## What you have to do:
From the entries below, output the line with "0, 1), (3, 1, 2)))" and each following line up to and including the line with "4, 128, 256)])", exactly as written.

□ □ □ □ □

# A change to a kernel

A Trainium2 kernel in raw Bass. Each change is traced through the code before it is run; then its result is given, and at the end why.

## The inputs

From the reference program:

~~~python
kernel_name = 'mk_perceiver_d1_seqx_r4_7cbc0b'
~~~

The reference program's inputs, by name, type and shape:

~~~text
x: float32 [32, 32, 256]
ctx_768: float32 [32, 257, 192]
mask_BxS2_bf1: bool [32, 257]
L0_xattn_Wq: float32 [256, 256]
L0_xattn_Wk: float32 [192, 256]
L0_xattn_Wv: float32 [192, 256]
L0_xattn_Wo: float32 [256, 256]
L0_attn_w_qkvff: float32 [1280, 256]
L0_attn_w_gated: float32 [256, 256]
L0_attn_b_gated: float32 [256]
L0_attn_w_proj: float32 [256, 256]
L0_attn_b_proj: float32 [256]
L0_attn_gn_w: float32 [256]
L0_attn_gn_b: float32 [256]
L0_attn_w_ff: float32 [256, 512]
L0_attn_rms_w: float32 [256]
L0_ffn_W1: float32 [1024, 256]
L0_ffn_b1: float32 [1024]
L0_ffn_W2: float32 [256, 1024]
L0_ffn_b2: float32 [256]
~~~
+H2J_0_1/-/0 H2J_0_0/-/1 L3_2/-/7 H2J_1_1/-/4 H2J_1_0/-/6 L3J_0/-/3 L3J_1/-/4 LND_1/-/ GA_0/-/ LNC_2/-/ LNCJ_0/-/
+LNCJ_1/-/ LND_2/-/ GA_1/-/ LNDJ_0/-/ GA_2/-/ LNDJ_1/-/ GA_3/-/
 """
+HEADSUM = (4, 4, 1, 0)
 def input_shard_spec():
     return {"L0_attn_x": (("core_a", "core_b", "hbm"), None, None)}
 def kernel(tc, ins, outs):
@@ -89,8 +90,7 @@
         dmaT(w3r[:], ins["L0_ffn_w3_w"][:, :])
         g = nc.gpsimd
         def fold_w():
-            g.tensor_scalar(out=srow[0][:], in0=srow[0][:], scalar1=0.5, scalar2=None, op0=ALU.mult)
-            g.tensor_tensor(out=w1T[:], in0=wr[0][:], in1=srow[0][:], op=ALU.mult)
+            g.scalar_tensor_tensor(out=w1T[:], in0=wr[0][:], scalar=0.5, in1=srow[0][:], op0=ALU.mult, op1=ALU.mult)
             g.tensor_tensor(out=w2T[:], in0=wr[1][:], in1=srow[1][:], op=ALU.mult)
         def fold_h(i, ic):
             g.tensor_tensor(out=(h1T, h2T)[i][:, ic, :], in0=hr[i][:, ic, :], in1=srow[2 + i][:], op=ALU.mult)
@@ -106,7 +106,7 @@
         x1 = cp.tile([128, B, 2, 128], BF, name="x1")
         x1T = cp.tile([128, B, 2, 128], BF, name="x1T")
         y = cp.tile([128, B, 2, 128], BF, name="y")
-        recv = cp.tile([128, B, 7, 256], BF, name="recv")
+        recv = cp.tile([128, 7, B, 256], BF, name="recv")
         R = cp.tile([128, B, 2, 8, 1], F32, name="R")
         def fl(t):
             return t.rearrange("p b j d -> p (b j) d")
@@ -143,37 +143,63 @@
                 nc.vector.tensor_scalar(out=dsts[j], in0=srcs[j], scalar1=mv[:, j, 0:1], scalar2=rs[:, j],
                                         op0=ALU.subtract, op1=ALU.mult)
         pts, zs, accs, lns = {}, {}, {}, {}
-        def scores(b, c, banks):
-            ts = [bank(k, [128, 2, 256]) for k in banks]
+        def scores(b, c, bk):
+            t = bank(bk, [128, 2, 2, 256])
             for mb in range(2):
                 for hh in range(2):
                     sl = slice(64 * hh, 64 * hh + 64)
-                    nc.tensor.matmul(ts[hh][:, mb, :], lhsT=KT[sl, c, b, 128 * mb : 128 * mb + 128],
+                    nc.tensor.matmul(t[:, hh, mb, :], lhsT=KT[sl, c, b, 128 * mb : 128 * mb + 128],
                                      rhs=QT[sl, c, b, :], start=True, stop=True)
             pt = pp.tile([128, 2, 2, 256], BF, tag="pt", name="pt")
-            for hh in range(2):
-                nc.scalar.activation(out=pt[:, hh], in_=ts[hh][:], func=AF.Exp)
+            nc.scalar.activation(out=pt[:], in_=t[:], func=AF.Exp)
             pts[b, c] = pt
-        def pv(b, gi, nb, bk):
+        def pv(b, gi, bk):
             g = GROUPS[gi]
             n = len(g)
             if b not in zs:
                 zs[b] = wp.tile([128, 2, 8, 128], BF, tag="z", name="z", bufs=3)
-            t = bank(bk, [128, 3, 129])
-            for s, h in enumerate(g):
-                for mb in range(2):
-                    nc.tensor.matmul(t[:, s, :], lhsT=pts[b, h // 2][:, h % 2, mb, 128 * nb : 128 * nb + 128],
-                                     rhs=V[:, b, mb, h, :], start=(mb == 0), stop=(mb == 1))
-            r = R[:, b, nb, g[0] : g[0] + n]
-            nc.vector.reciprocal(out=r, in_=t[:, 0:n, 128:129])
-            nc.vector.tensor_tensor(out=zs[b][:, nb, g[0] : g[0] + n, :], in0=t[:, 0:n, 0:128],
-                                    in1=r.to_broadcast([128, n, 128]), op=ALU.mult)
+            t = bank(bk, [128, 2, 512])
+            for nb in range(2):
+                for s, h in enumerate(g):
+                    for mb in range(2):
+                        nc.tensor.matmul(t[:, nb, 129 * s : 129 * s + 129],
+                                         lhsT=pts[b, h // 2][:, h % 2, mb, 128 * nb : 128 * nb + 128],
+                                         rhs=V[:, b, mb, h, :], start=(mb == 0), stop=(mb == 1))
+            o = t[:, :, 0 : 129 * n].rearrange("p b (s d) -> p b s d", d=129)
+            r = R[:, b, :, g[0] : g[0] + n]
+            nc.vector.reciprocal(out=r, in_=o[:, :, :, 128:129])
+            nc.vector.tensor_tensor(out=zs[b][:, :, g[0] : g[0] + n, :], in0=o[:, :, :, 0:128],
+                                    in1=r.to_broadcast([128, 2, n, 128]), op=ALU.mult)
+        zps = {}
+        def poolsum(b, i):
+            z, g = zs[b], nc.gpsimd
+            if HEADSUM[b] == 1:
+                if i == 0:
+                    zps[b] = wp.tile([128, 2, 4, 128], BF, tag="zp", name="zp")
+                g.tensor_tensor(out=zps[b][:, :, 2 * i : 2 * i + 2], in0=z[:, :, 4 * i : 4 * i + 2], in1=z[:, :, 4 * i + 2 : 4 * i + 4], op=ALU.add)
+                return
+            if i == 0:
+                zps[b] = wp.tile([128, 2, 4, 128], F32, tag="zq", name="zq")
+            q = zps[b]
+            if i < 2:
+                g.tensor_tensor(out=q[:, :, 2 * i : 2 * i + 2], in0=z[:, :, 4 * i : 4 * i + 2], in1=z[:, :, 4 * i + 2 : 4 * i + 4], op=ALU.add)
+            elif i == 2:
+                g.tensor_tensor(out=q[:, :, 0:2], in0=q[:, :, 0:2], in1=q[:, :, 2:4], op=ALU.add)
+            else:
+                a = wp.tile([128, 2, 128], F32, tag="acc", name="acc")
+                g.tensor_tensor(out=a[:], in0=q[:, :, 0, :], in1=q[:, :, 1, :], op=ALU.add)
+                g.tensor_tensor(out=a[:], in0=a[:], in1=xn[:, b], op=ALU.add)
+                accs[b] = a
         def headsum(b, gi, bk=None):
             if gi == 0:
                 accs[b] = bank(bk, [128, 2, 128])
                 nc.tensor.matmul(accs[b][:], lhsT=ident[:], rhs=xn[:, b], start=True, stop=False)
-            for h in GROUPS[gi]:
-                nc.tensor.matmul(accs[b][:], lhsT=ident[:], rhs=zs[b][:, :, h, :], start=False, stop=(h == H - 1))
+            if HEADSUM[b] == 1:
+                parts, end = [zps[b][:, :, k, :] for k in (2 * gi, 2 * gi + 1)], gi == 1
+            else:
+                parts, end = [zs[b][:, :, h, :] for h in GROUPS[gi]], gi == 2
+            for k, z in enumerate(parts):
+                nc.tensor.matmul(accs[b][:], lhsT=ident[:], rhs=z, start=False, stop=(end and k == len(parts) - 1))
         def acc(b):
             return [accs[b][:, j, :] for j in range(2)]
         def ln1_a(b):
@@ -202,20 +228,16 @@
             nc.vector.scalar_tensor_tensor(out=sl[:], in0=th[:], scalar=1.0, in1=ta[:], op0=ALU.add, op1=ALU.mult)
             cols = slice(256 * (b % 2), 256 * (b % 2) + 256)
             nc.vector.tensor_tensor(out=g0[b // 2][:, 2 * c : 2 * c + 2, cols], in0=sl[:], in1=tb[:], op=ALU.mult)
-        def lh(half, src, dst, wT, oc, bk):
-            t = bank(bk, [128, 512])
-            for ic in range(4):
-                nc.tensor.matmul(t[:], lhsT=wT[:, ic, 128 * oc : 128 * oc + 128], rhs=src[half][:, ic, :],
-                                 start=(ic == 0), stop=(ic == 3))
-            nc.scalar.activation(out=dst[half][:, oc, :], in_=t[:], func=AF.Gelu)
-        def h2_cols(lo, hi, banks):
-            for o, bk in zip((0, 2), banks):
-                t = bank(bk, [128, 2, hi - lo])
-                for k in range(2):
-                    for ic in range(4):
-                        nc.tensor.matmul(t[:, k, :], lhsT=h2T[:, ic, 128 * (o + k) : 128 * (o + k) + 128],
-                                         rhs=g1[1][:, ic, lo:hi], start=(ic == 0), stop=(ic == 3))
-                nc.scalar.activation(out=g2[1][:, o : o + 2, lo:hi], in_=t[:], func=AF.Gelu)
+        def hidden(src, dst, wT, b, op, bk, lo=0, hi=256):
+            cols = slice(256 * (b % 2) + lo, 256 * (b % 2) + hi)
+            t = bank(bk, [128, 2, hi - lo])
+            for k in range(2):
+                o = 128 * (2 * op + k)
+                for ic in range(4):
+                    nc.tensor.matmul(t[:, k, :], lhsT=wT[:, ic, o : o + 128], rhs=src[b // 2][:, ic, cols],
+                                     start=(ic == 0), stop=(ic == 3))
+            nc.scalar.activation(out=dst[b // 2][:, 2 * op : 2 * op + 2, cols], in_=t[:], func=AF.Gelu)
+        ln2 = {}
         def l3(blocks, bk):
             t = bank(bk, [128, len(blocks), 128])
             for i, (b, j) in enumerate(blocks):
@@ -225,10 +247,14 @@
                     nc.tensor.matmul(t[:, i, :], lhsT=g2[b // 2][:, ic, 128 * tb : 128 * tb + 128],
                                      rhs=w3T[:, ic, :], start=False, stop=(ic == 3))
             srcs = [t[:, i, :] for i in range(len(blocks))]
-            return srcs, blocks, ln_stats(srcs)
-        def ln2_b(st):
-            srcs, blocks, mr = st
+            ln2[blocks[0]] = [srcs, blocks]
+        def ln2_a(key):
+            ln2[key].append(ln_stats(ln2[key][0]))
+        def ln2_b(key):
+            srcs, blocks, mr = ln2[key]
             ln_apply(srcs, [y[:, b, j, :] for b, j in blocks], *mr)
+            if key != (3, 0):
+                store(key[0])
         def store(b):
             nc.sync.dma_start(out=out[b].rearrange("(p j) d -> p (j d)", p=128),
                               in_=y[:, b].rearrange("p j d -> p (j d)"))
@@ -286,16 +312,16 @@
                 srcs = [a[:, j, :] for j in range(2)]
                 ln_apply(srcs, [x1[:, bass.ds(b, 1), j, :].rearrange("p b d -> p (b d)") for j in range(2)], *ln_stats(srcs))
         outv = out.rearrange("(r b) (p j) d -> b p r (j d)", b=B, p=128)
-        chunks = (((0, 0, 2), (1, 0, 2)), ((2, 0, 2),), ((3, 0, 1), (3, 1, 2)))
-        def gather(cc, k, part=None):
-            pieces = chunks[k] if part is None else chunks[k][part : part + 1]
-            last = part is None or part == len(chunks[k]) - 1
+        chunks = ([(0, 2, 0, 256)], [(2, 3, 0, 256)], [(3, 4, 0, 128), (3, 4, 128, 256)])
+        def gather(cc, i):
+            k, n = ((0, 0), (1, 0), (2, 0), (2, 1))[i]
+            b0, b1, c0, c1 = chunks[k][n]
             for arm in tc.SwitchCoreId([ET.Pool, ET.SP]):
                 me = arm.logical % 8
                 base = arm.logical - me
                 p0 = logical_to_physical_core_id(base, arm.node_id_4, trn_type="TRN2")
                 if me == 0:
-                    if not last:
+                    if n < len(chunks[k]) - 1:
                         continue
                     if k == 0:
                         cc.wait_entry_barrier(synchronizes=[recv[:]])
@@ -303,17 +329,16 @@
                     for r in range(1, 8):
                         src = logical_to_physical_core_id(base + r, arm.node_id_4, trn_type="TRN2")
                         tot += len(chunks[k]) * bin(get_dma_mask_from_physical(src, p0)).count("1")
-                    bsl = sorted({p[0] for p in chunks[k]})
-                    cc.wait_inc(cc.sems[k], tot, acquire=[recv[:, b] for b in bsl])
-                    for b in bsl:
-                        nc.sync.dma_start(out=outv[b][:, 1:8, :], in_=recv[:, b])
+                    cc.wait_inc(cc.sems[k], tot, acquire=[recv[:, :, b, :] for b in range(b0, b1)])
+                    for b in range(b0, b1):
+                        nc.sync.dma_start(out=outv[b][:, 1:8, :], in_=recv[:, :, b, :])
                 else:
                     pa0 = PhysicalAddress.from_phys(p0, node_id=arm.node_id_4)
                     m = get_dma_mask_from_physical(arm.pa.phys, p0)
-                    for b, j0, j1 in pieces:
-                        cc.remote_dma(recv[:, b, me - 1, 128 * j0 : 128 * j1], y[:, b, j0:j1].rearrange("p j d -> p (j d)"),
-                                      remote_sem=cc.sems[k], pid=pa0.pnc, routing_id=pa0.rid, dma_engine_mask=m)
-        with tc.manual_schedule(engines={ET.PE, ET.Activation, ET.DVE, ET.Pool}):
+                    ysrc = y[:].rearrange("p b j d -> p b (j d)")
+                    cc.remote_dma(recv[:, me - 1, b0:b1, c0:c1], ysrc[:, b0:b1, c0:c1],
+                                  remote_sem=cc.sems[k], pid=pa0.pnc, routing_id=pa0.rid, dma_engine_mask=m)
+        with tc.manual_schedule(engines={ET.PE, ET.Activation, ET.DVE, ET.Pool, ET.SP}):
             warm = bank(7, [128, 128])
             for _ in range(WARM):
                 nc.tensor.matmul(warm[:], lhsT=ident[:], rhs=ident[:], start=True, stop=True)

□ □ □ □ □

## Result:
-        chunks = (((0, 0, 2), (1, 0, 2)), ((2, 0, 2),), ((3, 0, 1), (3, 1, 2)))
-        def gather(cc, k, part=None):
-            pieces = chunks[k] if part is None else chunks[k][part : part + 1]
-            last = part is None or part == len(chunks[k]) - 1
+        chunks = ([(0, 2, 0, 256)], [(2, 3, 0, 256)], [(3, 4, 0, 128), (3, 4, 128, 256)])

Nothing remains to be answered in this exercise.